Das fängt bereits bei der Verabreichung von Stimulantien an, umfassen auch die Behandlung des männlichen Partners. So ist zum Beispiel mangelnde Spermienqualität infolge negativer Umwelteinflüsse ein zunehmender Grund für ungewollte Kinderlosigkeit - die von der Weltgesundheitsorganisation WHO offiziell als chronische Erkrankung anerkannt ist, häufig auch schwerwiegende psychische Folgen hat.
weitere informationen
Wer keinen Internet-Zugang hat, sich aber für das Thema interessiert, kann sich unter Telefon 91 18 41 direkt mit Melanie Krüger in Verbindung setzen.

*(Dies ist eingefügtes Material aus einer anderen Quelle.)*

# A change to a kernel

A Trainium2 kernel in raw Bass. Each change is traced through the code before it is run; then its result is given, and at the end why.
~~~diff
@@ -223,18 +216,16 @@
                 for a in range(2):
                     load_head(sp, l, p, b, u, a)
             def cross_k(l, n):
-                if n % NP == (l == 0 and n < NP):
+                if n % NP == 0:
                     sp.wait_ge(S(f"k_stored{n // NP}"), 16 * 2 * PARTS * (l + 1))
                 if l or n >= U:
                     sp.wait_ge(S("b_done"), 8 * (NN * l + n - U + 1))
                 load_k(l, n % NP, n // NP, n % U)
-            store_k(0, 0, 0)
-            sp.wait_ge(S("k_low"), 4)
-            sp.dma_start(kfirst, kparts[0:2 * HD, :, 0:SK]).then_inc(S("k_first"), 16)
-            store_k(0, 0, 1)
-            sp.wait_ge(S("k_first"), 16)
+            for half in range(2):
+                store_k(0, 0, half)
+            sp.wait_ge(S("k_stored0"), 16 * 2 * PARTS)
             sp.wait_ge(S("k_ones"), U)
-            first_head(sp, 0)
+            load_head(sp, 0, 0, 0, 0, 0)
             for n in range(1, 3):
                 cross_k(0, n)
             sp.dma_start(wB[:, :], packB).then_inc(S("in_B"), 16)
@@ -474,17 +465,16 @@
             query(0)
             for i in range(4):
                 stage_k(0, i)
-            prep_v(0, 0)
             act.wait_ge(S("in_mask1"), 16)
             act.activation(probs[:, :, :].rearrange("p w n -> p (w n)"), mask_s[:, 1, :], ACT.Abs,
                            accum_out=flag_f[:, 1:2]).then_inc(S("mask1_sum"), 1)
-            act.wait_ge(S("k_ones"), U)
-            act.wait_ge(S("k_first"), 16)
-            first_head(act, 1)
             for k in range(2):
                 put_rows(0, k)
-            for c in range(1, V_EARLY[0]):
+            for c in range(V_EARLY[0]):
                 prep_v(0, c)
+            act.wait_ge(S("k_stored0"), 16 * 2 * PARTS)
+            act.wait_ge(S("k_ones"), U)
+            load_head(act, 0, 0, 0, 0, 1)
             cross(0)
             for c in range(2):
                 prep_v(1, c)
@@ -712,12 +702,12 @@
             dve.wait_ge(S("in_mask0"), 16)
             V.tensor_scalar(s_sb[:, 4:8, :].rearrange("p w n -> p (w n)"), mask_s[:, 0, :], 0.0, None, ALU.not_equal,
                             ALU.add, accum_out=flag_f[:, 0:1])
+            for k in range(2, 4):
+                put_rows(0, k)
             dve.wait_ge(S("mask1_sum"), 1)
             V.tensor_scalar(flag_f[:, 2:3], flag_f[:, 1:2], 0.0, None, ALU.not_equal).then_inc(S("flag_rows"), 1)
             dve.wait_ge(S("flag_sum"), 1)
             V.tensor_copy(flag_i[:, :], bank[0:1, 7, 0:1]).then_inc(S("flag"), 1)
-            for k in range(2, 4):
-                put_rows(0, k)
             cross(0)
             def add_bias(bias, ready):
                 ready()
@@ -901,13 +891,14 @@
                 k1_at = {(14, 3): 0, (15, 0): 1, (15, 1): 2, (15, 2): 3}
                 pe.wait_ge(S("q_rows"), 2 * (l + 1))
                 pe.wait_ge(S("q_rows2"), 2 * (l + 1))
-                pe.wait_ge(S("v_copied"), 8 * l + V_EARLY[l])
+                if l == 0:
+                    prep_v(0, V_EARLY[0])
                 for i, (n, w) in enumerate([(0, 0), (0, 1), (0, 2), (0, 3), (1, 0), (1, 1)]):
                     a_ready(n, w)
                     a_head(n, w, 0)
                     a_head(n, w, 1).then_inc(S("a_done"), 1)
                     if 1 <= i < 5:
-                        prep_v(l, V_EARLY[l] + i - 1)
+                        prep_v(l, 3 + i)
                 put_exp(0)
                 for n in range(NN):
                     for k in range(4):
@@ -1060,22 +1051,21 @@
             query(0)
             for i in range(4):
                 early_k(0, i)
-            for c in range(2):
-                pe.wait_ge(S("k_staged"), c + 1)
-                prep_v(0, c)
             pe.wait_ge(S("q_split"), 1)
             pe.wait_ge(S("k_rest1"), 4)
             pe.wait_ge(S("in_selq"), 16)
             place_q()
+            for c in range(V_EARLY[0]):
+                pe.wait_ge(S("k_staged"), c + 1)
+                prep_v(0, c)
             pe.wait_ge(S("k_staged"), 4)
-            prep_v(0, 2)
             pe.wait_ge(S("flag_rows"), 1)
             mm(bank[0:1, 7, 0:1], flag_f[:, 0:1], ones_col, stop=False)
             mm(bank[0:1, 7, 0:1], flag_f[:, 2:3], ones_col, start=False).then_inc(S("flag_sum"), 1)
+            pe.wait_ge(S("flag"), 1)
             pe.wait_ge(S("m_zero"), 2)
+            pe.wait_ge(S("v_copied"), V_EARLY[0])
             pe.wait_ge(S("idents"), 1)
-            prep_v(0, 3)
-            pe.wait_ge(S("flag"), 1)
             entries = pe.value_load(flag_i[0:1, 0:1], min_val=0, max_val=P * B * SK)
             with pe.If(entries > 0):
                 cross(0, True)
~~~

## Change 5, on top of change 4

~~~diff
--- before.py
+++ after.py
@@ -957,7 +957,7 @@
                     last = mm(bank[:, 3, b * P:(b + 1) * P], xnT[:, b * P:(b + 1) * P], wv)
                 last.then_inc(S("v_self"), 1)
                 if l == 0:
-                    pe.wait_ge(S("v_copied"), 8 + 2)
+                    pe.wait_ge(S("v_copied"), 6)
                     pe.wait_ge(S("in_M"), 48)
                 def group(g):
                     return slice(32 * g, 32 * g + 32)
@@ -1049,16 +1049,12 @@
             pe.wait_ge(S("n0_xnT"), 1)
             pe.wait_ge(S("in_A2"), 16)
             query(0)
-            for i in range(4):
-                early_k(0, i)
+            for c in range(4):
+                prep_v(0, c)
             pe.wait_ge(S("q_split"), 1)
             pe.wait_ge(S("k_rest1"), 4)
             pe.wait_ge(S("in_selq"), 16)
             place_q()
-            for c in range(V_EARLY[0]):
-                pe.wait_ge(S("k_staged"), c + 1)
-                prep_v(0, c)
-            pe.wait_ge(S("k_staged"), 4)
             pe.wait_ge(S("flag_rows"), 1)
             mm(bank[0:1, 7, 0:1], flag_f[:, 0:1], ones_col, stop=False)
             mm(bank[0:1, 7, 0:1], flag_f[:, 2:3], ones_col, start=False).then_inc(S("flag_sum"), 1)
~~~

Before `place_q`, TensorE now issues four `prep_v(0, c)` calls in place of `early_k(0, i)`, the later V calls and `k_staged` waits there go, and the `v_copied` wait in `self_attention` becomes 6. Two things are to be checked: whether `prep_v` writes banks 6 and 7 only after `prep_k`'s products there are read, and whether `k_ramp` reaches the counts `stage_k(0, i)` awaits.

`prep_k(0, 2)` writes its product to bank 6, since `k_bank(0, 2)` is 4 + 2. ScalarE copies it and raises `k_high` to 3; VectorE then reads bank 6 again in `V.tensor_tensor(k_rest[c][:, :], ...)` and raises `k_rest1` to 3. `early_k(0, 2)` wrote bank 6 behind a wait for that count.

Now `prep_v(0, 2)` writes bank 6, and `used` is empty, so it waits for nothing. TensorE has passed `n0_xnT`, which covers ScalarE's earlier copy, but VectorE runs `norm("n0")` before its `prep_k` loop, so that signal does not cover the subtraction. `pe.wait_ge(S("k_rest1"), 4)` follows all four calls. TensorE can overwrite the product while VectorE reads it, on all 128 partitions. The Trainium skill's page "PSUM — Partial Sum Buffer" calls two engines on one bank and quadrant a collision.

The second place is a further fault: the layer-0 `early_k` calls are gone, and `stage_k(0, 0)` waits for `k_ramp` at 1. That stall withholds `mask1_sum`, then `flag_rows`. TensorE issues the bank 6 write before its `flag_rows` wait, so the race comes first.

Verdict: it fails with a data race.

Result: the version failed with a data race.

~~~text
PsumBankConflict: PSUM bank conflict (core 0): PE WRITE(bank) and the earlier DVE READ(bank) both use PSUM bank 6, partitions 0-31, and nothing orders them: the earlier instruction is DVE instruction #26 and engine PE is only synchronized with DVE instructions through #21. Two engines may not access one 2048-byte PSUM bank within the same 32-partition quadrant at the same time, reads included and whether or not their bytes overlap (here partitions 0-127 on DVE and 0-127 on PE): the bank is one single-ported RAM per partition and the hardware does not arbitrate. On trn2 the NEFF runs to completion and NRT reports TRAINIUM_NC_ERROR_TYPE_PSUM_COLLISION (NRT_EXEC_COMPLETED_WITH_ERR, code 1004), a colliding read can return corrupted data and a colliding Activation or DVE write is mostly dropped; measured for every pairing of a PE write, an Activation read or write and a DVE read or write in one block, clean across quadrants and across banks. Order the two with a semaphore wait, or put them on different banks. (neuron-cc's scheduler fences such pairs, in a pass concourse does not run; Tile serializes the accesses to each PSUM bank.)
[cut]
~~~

"Mit Klonen oder ähnlichen Horrorvisionen hat das gar nichts zu tun": Melanie Krüger weiß, mit welchen Vorurteilen bis hin zur völligen Tabuisierung das Thema künstliche Befruchtung belastet ist. Hier aufzuklären, Vorurteile abzubauen, um Verständnis für die Betroffenen zu werben, das ist neben dem Kampf um die Beibehaltung der Kassenfinanzierung eines der Hauptziele der sympathischen Viernheimerin.
"Das Thema muss öffentlich werden", davon ist sie überzeugt, denn ohne Verständnis für die Problematik wird es auch keine Unterstützung geben. Die ist umso wichtiger, als sie nicht nur Hilfe für viele Betroffene bedeutet, sondern die Reformpläne von Ministerin Schmidt in puncto künstliche Befruchtung auch gesellschaftspolitischen Zündstoff enthalten.
"Auf der einen Seite jammern alle, dass zu wenige Kinder, sprich spätere Rentenzahler, geboren werden, auf der anderen Seite will man die Möglichkeit nehmen, genau das zu tun", kritisiert Krüger. Auch Ex-Minister Seehofer sprach sich bereits vehement gegen die Streichung der künstlichen Befruchtung aus dem Leistungskatalog der gesetzlichen Krankenkassen aus. Zumal die Ausgaben aller Kassen dafür im Jahr 2001 nur 0,1 Prozent der Gesamtausgaben betrugen. "Wenn sich manche Betroffene diese Behandlung nicht mehr leisten können, wird Nachwuchs zum Luxus" - für Melanie Krüger ist das die bittere Konsequenz.
Briefe an die im Bundestag vertretenen Fraktionen und - auf deren Rat - an die lokalen Abgeordneten sind ein weiteres Mittel, mit dem Melanie Krüger und ihre Mitstreiter von "klein-putz.de" fast schon verzweifelt versuchen, die geplante Streichung doch noch zu verhindern. Reagiert hat mit einigen Wochen Verzögerung bislang lediglich Dr. Michael Meister. MdB Christine Lambrecht hat bis jetzt nicht geantwortet.
Demnächst soll in Berlin die Entscheidung fallen, bis zum letzten Tag wird Melanie Krüger den Kampf um den Erhalt der künstlichen Befruchtung als Kassenleistung nicht aufgeben. "So vieles wird vom Staat bezahlt, nur das Normalste von der Welt nicht" - ihr Kopfschütteln wirkt nicht resigniert, sondern sehr entschlossen.